Rune Berlatih Bersama Agassi Menjelang Mubadala Citi DC Open
Jakarta (BERITA HARIAN ONLINE) – Dimulai dari pesan singkat dan dilanjutkan dengan percakapan telepon, petenis peringkat delapan dunia Holger Rune menjalani sesi latihan selama tiga hari di Washington D.C. dengan mantan petenis nomor satu dunia, Andre Agassi, sebelum ajang Mubadala Citi DC Open digelar.
Rune berupaya menemukan momentum menjelang musim panas di AS di lapangan keras yang penting, dan ia menghubungi Agassi untuk meningkatkan permainannya di lokasi yang sama di mana juara US Open dua kali itu meraih lima dari 60 gelarnya.
“Sangat menyenangkan. Kami telah berkomunikasi untuk beberapa waktu dan kami menghabiskan beberapa hari bersama di Washington, di mana dia membantu saya dengan berbagai hal dan memberikan sudut pandangnya,” ujar petenis asal Denmark itu, dikutip dari ATP, Senin.
“Ini benar-benar mengesankan. Dia orang yang sangat bijak. Saya belum pernah bertemu seseorang yang memiliki pandangan terhadap permainan seperti dia.”
Rune menuturkan bahwa meskipun kerja sama mereka singkat, pengaruh Agassi tetap membuatnya lebih kuat.
“Dia memiliki performa yang luar biasa dan saya juga tampil cukup baik, dan dia memberikan beberapa saran tentang bagaimana saya bisa sedikit lebih baik, serta dalam permainan secara umum,” ungkap Rune.
“Masa kerjanya memang singkat, tetapi dia memberikan wawasan tentang bagaimana dia melihat saya di masa depan, bagaimana dia memandang saya saat ini, dan tentu saja ada banyak hal yang perlu ditingkatkan. Dia membantu saya untuk lebih fokus pada hal-hal yang tepat, bersama pelatih saya, Lars (Christensen). Sangat menyenangkan bisa menghabiskan beberapa hari bersamanya.”
“Saya sudah sering menontonnya di YouTube dan gaya serta cara bermainnya benar-benar luar biasa. Kariernya berbicara untuk dirinya sendiri,” kata petenis berusia 22 tahun itu.
Ketika ditanya apakah ada kemungkinan bekerja sama lagi dengan Agassi di masa depan, mantan pemain peringkat empat dunia itu menjawab, “Dia orang yang luar biasa, jadi tentu saya tertarik.”
Rune kini berada di posisi ke-13 dalam ATP Live Race to Turin setelah mencatatkan rekor 22-14 di Wimbledon. Dia berhasil mengalahkan Carlos Alcaraz untuk memenangkan gelar ATP 500 di Barcelona dan mencapai final ATP Masters 1000 di Indian Wells (kalah dari Jack Draper).
Namun, dia juga mengalami enam kekalahan di putaran awal musim ini, termasuk pada penampilan terakhirnya di Wimbledon, di mana dia kalah dalam lima set melawan Nicolas Jarry.

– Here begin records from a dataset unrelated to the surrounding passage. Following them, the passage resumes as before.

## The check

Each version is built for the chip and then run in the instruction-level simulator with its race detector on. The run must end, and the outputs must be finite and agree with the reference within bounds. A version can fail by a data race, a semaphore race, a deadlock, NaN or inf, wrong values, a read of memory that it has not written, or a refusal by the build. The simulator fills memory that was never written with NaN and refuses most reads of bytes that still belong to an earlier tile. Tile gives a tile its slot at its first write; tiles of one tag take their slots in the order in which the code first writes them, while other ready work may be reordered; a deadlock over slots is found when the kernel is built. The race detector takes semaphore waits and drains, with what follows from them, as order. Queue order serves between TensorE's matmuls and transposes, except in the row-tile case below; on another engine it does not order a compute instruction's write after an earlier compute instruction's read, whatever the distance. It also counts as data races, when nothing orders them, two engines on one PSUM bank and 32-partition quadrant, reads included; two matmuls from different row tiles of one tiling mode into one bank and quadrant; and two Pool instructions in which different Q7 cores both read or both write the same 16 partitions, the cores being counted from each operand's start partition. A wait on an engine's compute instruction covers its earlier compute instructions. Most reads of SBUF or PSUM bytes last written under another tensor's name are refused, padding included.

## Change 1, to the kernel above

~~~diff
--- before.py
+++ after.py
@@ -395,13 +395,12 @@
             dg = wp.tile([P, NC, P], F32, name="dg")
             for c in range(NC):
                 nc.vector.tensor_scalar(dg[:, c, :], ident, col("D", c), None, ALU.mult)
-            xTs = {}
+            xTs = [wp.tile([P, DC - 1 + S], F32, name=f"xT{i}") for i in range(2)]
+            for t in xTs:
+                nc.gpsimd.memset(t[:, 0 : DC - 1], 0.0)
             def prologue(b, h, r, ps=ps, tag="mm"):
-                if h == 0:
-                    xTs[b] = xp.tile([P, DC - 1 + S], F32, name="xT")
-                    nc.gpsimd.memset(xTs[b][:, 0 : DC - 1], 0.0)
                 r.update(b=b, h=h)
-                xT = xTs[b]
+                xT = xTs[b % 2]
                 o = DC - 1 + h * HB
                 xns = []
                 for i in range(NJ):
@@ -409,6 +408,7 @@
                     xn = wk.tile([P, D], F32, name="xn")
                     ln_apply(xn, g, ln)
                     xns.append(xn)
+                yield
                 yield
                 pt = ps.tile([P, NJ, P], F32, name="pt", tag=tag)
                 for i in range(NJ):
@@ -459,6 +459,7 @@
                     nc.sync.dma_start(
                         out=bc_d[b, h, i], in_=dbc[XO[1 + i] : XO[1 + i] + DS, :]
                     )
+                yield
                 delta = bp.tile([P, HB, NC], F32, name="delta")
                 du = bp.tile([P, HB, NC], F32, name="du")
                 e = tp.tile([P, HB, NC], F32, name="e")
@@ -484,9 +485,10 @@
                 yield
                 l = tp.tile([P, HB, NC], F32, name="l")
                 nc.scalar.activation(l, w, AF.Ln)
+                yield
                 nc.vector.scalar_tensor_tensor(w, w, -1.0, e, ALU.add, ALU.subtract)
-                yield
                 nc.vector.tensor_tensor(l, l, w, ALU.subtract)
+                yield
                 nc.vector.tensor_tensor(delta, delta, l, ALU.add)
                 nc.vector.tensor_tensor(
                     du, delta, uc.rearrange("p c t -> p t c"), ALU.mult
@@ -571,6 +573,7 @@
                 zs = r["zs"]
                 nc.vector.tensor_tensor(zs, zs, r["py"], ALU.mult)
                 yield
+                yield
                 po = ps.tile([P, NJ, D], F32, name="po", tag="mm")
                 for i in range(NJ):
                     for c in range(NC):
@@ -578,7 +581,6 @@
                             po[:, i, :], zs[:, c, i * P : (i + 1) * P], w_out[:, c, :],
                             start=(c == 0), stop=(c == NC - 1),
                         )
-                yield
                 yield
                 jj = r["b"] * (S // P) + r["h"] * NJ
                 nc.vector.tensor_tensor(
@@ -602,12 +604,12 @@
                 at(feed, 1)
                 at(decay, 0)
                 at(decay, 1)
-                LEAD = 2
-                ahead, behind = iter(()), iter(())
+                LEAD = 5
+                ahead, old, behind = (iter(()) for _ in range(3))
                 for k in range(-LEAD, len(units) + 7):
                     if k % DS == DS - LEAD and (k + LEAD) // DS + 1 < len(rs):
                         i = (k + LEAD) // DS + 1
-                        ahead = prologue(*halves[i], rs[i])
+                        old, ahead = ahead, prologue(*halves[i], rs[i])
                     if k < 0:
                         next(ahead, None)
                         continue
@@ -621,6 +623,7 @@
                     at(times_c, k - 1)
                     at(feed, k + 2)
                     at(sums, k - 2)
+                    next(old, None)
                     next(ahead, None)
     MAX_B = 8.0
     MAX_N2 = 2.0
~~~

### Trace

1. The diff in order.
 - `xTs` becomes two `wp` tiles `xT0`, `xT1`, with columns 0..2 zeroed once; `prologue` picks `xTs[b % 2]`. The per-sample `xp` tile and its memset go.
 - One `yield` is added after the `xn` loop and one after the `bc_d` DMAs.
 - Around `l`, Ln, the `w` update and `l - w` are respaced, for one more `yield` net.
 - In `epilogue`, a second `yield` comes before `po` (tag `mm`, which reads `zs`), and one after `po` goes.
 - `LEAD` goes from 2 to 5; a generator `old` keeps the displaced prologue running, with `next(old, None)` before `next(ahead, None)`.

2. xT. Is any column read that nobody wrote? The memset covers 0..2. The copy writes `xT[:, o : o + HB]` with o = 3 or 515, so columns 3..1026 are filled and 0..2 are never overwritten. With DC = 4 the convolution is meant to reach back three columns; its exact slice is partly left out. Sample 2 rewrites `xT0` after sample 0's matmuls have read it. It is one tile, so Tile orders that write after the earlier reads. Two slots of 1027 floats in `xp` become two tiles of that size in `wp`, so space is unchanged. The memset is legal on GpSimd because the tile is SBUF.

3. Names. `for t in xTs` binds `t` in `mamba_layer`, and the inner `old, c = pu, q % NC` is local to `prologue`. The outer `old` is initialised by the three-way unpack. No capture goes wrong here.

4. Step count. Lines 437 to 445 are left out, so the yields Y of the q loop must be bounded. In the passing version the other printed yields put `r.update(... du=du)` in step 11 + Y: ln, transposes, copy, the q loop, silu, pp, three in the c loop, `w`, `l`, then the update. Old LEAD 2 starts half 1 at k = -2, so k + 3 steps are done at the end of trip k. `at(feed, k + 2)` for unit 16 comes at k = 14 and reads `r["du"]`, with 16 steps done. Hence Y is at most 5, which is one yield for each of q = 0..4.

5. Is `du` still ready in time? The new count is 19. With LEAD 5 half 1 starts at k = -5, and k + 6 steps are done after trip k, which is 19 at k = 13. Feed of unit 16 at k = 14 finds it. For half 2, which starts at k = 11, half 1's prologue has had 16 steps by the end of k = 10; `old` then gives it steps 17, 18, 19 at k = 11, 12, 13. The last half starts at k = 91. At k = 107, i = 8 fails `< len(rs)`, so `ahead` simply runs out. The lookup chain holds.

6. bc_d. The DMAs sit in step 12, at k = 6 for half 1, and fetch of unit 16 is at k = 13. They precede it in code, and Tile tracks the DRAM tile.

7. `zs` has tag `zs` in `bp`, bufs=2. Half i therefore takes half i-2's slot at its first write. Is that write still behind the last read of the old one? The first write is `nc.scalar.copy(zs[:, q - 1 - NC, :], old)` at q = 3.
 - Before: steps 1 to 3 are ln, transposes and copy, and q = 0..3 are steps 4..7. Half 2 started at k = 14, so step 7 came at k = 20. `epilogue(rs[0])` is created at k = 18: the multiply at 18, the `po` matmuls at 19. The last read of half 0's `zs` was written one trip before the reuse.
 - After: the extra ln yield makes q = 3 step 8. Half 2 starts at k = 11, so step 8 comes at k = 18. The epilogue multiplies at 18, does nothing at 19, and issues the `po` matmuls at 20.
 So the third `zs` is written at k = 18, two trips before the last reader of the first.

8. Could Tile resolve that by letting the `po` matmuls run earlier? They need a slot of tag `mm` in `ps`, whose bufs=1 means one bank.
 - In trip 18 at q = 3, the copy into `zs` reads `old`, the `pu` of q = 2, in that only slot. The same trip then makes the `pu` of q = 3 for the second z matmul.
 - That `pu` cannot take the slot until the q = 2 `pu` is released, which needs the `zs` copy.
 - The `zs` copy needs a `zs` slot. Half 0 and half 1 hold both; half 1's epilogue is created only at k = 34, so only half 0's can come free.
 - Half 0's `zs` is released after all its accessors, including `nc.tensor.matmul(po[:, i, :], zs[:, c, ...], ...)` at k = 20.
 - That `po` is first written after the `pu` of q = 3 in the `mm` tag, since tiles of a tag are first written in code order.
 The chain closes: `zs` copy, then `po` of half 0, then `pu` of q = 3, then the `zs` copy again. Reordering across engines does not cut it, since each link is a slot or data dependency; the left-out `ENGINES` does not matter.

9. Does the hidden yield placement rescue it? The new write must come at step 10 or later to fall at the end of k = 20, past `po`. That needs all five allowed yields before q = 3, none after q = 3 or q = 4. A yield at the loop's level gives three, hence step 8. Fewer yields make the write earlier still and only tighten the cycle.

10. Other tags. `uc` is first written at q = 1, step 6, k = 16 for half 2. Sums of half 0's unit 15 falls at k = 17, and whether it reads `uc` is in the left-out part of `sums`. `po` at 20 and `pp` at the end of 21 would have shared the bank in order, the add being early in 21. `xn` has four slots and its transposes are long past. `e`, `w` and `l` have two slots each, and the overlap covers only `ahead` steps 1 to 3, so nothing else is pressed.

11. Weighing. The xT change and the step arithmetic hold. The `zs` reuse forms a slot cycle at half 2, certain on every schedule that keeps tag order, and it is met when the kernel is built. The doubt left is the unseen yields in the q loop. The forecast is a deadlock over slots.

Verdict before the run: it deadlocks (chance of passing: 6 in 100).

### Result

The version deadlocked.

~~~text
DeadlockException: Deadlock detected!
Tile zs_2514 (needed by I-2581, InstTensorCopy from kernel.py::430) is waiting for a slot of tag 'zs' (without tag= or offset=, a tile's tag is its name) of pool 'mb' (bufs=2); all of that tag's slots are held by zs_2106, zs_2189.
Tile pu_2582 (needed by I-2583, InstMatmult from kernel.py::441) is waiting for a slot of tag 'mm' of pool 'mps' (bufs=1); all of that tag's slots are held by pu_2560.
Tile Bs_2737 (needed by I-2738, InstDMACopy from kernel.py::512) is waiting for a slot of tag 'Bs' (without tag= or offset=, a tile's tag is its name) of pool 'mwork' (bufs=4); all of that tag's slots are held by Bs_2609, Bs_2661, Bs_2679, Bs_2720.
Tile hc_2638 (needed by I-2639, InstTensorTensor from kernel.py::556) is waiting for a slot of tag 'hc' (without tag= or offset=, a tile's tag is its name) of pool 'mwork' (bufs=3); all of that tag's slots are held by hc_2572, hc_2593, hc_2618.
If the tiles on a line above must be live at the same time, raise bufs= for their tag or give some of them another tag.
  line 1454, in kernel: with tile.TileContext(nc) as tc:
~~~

“Saya mengalami tahun yang cukup fluktuatif. Ada minggu-minggu yang bagus, ada juga yang kurang baik, dan itulah yang sedang saya coba ubah,” kata Rune.
“Saya bersyukur bisa berada di Washington untuk memulai tur AS lebih awal, mendapatkan pertandingan dan ritme yang tepat, dan semoga memberikan dampak positif.”
“Saya sudah memikirkan Turin dengan minggu-minggu penting yang akan datang. Ini adalah kesempatan emas bagi saya karena tidak banyak poin yang perlu dipertahankan,” tambah petenis yang memiliki rekor karier 161-99 tersebut, menurut indeks kemenangan/kekalahan ATP.
Rune telah membagi empat pertemuan head to head dengan Alcaraz dan memenangkan dua dari lima pertemuan dengan Jannik Sinner, namun ia tetap melihat kedua pemain dominan itu berbagi tujuh gelar Grand Slam terakhir, sementara ia belum pernah bertanding di final turnamen major.
“Saat ini jelas ada celah,” ujar Rune.
“Tentu ada pemain, termasuk saya, yang bisa mengalahkan mereka. Tetapi intinya adalah bisa bertanding melawan mereka di final Grand Slam dan final Masters 1000, dan saya pikir masih ada ruang untuk satu pemain lagi.”
Rune memenangkan Paris Masters pada 2022 ketika ia mengalahkan lima petenis Top 10, prestasi yang membuatnya lolos ke ATP Finals. Sejak saat itu, ia menambah dua gelar, yaitu di Munich pada 2023 dan Barcelona tahun ini.
Rune akan memulai kiprahnya di Washington melawan petenis Prancis Alexandre Muller atau seorang pemain kualifikasi.